Friday, March 13, 2009

Third Annual MSR Partner Forum

On march 12th, I attended the Meeting Sites Resource Partner Forum in Anaheim. Tim and Jennifer Brown and their son Rob Wilson have built a great site selection company, and they hosted a first-class event. Because Certain is focused on the meeting planners' perspective, it was interesting for me to see the events industry from hoteliers' viewpoint. I also enjoyed seeing the new features for hotels in Meeting Evolution, their new web-based application for Site Selection and Event RFP management.



Exchanging cancelled meeting space - A great idea, right?

The event had two round-table brain-storming discussions. The first was on the benefits and issues involved in trying to broker cancelled meeting space to companies that could use it. In theory, taking cancelled meeting space and re-selling it to another group seems like an effective way to offer discount meetings to a new group while saving cancellation penalties for the original group. After listening to these discussions, however, I believe that in practice the concept of re-using cancelled meeting space can only work profitably when exchanged within a single organization.

Only very large organizations would need enough meeting space to potentially be able to switch groups into cancelled space without changing the contract with the hotel. And these companies tend to cancel a large number of their meetings at once, as is happening now during the current recession, making it less likely that the cancelled space can be re-used on a broad scale.
I've read a lot of sales pitches about the benefits of re-selling or exchanging cancelled meeting space. It's worth a shot to try doing so internally within large organizations, but I don't think I'd want to be in the business of brokering cancelled space among different organizations. If someone has a proven way of doing this profitably, I'd love to hear about it.
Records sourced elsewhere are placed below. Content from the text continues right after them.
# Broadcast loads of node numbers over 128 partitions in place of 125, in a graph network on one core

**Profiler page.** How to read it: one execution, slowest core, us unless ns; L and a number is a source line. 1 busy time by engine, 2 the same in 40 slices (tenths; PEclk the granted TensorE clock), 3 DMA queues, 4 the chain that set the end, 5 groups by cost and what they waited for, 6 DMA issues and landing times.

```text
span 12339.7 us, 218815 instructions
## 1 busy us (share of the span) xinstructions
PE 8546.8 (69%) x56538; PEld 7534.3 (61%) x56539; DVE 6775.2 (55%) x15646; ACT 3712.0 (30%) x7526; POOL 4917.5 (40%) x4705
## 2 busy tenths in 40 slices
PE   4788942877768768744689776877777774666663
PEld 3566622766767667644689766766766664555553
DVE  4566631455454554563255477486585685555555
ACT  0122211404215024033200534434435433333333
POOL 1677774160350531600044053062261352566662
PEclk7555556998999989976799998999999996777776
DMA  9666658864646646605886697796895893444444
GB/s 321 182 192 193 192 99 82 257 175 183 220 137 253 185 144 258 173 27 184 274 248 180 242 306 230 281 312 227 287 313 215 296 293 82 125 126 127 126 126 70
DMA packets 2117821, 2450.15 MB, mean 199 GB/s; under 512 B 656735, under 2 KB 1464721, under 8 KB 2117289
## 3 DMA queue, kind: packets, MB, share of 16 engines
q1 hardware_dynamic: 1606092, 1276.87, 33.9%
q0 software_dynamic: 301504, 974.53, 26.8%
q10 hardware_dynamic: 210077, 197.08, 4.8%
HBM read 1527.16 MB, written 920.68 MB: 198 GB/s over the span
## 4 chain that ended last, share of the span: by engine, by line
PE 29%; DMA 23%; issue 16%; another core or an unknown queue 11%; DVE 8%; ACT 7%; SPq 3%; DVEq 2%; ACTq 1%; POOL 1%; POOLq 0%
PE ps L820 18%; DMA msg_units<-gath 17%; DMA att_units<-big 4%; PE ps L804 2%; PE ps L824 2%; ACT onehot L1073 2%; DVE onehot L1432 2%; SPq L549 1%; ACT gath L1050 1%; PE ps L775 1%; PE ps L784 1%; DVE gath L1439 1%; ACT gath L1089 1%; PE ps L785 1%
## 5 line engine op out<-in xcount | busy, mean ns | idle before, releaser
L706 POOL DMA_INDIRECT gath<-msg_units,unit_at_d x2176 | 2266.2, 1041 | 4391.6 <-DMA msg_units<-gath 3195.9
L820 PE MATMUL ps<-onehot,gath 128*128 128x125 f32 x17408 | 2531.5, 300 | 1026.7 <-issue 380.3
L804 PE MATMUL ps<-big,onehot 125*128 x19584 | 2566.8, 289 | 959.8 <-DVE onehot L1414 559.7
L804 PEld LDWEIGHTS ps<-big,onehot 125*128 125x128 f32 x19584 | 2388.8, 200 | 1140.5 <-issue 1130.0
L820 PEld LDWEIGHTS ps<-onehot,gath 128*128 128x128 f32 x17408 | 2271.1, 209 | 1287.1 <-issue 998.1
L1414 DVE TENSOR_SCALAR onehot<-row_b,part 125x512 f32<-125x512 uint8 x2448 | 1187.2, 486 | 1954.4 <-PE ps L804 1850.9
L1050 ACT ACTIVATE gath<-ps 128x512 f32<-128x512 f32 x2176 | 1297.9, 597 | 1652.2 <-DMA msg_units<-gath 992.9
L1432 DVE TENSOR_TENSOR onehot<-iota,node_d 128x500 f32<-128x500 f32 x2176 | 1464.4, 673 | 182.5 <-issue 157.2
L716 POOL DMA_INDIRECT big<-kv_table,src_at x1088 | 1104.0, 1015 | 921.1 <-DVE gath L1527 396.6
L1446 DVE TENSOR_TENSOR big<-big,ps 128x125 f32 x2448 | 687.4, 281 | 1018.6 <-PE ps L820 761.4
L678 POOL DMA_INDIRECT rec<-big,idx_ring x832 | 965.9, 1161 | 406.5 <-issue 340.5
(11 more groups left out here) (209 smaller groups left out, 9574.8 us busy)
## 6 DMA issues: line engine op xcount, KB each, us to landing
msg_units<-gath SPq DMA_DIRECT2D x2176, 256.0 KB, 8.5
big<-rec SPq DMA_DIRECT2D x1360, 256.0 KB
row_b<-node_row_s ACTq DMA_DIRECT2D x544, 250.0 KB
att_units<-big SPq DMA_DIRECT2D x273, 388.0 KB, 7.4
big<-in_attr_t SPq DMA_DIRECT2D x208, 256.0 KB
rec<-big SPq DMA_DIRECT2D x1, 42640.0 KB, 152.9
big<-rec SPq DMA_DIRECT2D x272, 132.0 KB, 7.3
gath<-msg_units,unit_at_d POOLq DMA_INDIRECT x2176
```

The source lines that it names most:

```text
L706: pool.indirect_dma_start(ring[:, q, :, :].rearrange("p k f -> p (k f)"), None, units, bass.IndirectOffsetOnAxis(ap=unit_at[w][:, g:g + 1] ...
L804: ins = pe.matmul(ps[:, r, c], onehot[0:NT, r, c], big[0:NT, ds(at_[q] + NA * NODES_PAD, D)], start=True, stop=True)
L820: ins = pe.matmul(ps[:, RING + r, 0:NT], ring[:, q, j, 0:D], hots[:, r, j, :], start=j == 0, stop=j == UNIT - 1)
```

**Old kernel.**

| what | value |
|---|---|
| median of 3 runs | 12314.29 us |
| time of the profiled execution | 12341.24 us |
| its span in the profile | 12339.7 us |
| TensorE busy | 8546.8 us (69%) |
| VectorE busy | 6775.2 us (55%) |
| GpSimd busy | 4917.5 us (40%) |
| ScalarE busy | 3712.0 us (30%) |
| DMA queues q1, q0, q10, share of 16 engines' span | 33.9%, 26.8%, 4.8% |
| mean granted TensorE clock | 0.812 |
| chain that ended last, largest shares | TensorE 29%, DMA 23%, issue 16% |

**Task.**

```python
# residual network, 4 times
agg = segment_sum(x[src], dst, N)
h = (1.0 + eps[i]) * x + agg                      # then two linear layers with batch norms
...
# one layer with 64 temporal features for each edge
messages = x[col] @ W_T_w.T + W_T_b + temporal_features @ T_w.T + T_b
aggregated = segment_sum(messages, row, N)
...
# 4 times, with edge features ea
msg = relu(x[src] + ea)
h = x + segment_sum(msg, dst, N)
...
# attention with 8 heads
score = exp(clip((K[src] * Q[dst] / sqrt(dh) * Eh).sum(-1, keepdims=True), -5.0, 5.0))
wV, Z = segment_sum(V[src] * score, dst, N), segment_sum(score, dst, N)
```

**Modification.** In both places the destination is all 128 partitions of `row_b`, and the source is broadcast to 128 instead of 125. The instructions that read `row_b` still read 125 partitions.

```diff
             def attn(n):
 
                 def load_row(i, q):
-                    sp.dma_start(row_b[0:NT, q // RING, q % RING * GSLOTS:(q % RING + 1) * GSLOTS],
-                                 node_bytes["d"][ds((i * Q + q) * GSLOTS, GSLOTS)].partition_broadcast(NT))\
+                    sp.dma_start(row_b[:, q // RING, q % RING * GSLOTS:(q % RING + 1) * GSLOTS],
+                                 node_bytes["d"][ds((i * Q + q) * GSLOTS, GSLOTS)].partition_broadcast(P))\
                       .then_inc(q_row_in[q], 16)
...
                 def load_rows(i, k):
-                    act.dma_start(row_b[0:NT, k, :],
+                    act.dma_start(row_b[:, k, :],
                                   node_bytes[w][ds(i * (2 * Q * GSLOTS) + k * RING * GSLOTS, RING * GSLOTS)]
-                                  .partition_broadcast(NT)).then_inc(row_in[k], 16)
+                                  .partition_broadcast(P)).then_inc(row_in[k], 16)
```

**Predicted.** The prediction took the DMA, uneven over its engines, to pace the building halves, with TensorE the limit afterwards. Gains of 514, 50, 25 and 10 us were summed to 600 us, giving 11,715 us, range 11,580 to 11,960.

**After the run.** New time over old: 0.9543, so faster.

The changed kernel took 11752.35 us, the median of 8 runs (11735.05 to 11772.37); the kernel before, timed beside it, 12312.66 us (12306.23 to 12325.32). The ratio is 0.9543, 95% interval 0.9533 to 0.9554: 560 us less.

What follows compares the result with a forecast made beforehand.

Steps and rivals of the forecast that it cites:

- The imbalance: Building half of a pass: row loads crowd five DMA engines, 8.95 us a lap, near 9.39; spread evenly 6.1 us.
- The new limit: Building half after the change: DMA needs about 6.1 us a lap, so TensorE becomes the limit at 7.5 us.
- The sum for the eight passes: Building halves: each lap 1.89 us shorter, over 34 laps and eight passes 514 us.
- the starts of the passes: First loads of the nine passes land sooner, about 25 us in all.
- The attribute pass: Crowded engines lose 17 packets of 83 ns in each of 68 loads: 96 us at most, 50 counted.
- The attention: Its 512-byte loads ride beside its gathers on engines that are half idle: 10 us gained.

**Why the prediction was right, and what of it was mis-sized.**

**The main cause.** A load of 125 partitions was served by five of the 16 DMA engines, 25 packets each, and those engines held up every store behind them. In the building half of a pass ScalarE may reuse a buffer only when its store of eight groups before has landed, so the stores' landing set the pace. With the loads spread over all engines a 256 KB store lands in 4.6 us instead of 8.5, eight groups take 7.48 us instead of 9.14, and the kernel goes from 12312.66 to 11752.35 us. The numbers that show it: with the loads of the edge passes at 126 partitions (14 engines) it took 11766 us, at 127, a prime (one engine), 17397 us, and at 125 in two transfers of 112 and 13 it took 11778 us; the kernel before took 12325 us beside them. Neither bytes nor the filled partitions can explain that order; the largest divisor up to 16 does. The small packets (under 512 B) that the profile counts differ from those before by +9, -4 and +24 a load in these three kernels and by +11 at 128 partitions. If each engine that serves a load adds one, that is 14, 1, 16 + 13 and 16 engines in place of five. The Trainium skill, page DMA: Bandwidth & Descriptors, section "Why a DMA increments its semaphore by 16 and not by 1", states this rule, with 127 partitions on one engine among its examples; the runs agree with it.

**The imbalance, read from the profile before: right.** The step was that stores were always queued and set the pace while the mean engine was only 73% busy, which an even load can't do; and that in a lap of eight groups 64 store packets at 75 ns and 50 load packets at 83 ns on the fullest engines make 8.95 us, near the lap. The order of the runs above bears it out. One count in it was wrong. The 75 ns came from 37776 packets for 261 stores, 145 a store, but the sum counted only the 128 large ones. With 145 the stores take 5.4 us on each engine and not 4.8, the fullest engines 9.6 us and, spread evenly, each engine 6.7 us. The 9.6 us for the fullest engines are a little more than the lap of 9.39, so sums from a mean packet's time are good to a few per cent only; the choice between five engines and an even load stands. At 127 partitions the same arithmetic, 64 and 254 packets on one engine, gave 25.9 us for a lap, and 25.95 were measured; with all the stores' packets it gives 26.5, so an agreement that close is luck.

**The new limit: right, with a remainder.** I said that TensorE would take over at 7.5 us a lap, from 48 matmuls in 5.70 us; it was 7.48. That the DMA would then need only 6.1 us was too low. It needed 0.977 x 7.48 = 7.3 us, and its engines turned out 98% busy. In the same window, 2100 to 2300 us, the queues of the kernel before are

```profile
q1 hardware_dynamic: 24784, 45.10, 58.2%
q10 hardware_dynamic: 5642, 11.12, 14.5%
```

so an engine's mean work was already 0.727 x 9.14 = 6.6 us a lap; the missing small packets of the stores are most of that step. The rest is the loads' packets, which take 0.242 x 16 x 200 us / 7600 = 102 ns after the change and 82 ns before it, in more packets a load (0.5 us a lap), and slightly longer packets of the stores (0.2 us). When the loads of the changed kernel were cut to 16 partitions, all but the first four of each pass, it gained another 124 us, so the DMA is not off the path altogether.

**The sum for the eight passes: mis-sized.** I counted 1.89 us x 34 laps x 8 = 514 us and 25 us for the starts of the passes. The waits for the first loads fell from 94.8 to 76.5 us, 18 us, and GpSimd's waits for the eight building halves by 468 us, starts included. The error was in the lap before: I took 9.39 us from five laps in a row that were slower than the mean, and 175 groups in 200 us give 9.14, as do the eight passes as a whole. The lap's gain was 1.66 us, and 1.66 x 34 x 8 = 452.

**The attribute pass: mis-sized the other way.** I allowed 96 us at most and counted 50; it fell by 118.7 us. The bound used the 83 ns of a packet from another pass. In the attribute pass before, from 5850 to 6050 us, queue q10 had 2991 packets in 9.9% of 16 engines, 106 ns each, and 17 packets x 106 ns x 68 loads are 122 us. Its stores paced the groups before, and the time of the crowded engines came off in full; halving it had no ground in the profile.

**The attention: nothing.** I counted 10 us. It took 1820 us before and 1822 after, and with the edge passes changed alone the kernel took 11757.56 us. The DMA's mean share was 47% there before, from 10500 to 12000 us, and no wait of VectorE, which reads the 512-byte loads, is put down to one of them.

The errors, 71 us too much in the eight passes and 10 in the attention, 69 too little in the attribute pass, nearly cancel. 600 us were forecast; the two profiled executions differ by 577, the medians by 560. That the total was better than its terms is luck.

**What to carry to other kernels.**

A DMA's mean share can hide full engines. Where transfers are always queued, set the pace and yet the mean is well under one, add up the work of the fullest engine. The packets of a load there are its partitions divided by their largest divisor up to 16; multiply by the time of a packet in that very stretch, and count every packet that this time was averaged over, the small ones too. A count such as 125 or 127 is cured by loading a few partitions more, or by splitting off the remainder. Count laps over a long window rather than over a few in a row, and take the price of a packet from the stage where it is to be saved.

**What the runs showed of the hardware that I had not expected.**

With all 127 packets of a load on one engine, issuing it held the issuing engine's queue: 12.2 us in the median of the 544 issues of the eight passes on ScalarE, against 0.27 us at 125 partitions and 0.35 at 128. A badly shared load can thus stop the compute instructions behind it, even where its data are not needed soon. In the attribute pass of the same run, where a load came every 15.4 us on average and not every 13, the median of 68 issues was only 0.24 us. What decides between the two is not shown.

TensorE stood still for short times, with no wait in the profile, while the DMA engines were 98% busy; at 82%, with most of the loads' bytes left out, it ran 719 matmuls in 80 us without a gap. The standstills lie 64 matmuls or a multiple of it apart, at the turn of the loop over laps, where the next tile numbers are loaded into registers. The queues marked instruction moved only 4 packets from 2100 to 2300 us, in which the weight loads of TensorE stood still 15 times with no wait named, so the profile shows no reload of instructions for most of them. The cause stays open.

The Law of Unintended Consequences

The second round table discussion covered changes in hoteliers' business practices in this recession. During the 2003-8 expansion, many hotels' ownership structure changed dramatically. Hedge funds discovered that they could buy hotel chains, sell the land, lease the buildings to franchise owners, hire hotel management companies, and move hotels under different brands. This created a profitable re-organization of assets for a while, but now that occupancy rates are falling and cancellations are rising, the sales managers at my table discovered they have multiple owners, with conflicting goals.
During the 2001-2 downturn, one sales manager received a call every day from her boss, imploring her to drive more business into their hotels. But now she gets calls from three "bosses" each day. The first comes from hotel owners who want business driven to their property, not caring about the other properties in the same brand who may be a better fit for the business. The second call comes from the hotel management company, who wants her to maximize sales and profit across the entire chain. The third comes from various brands, who want leads to come into their brand over others. With the media mania about companies hosting "extravagant" events at resorts, high-end brands are competing for business that previously would have gone to mid-range brands, who in turn want the business of economy brands.

Somebody made billions re-organizing the hotel industry, but I think a chain who owns and manages it's hotels and brand could have an advantage in this market over the complexity of multiple competing "owners".